D’un autre côté, rapprocher les centres de développement implique également que la "Nordstrooss" soit achevée le plus vite possible, que Belval soit relié via la liaison Micheville à l’autoroute Luxembourg-Esch et que les travaux de planification de la route de contournement de la "Nordstad" soient poursuivis.

La mobilité sur le territoire de la ville de Luxembourg nous confronte à d’importants défis.
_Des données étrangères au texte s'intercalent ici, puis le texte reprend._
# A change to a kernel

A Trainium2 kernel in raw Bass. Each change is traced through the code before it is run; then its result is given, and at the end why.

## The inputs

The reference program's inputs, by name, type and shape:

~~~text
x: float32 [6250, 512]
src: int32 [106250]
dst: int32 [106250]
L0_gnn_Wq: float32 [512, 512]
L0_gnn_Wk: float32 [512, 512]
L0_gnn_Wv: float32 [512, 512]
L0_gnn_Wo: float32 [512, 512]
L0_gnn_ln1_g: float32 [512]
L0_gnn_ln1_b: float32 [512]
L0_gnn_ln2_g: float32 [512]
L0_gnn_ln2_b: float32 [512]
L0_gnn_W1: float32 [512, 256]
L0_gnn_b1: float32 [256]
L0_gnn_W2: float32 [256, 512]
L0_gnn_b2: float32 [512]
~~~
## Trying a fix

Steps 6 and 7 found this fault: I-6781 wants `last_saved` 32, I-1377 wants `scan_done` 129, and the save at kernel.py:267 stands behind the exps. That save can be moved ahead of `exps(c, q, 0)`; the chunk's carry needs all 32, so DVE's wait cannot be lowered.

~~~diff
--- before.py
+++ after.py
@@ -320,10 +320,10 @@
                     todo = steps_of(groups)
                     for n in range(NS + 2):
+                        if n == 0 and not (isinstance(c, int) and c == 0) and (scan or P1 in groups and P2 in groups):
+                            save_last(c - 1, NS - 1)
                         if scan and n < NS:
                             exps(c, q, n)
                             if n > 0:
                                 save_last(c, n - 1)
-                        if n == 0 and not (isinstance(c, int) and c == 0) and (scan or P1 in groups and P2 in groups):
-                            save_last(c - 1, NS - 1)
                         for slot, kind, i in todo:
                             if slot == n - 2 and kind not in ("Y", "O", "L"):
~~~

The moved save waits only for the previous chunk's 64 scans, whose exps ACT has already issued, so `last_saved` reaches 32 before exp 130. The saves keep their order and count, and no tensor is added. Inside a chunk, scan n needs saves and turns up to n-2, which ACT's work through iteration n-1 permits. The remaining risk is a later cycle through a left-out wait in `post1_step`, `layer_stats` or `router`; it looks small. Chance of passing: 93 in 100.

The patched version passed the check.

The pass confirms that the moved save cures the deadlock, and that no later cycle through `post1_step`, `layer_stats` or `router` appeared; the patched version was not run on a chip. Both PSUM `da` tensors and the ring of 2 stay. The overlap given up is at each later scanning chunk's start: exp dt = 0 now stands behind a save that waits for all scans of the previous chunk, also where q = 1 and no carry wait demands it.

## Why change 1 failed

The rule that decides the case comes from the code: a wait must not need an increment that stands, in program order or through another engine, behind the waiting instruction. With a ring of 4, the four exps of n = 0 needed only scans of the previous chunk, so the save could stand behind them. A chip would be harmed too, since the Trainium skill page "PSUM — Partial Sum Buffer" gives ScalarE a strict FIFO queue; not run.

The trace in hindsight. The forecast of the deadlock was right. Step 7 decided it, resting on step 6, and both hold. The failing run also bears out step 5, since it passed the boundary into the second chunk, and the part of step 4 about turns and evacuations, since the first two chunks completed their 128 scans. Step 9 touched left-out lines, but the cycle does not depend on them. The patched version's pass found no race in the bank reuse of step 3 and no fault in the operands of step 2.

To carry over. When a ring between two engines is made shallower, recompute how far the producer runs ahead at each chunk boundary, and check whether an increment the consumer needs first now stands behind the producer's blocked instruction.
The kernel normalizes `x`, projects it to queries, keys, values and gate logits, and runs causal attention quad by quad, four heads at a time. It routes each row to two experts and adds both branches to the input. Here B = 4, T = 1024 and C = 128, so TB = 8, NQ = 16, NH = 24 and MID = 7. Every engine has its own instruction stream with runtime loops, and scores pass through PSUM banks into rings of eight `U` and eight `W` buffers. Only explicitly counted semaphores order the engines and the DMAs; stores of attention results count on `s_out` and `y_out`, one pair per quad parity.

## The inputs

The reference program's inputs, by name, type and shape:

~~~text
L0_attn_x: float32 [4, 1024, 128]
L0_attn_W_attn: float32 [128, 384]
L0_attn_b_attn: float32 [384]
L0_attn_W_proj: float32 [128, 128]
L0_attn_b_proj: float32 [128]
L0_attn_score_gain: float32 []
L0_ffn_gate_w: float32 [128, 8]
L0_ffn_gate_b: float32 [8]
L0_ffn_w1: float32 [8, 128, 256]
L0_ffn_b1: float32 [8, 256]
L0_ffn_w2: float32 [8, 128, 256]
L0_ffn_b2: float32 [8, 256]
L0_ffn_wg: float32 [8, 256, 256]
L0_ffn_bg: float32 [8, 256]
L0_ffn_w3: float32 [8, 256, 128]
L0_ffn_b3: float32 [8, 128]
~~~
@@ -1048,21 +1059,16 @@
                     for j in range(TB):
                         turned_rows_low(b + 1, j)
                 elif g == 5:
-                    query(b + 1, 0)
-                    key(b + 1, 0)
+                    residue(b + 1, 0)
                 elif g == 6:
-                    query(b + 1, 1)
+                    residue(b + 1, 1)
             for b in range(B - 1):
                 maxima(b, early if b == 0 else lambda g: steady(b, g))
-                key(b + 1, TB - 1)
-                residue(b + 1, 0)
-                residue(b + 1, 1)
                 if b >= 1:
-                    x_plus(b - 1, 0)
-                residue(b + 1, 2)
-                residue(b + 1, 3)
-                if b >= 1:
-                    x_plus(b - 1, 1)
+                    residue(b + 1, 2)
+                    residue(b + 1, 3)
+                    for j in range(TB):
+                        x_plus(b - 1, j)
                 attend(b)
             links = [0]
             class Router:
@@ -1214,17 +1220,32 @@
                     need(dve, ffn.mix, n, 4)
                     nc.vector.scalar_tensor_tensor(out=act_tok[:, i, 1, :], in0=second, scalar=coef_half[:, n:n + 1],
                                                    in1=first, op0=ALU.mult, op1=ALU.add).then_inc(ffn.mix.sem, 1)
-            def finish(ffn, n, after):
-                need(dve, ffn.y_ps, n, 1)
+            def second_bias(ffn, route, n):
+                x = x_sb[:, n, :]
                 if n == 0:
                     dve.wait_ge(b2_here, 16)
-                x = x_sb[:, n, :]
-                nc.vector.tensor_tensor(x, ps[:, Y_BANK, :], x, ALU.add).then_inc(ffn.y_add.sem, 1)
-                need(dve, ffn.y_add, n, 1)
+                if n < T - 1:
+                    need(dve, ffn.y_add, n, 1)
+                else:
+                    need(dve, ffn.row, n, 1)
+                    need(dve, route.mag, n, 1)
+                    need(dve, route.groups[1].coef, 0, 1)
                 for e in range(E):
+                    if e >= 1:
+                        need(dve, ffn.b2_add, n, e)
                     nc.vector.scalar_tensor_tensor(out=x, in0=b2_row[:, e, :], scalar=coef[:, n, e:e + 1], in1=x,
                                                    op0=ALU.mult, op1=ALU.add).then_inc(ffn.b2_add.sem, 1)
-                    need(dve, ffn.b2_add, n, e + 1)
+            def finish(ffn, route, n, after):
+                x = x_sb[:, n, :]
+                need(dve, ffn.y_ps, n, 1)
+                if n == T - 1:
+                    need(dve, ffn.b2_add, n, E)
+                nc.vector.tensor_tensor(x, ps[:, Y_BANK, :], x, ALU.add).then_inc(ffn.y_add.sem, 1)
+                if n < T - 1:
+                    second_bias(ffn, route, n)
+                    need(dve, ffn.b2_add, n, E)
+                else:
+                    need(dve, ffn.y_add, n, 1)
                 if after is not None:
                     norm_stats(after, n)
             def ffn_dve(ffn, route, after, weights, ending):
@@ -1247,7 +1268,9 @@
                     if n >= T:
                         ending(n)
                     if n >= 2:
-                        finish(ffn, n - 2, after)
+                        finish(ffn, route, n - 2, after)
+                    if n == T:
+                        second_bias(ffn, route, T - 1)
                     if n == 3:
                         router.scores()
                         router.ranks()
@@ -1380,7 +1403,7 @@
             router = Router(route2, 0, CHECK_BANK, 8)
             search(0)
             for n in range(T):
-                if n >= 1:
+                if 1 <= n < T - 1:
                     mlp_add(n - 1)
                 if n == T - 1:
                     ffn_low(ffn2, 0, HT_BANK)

De nombreux emplois sont créés au Kirchberg, à Findel, à la Cloche d'Or et dans la région de Strassen/Bertrange. Les réseaux routiers internes de ces centres de développement doivent être achevés dans les meilleurs délais. Des dizaines de milliers de personnes doivent être acheminées de manière efficace dans les zones à fort développement à la périphérie de Luxembourg-Ville. Ces personnes ne veulent pas passer par la gare, mais gagner directement leur lieu de travail. C’est pourquoi il faudra construire de nouvelles gares : à Howald, au Kirchberg, à Cessange. Ces gares doivent être reliées directement aux gares de départ des voyageurs – c’est-à-dire aussi aux villes de Thionville, Arlon, Sarrebruck et Trèves. Et il faut les relier entre elles. C’est pourquoi il faut faire circuler un train entre la gare, Findel et Kirchberg.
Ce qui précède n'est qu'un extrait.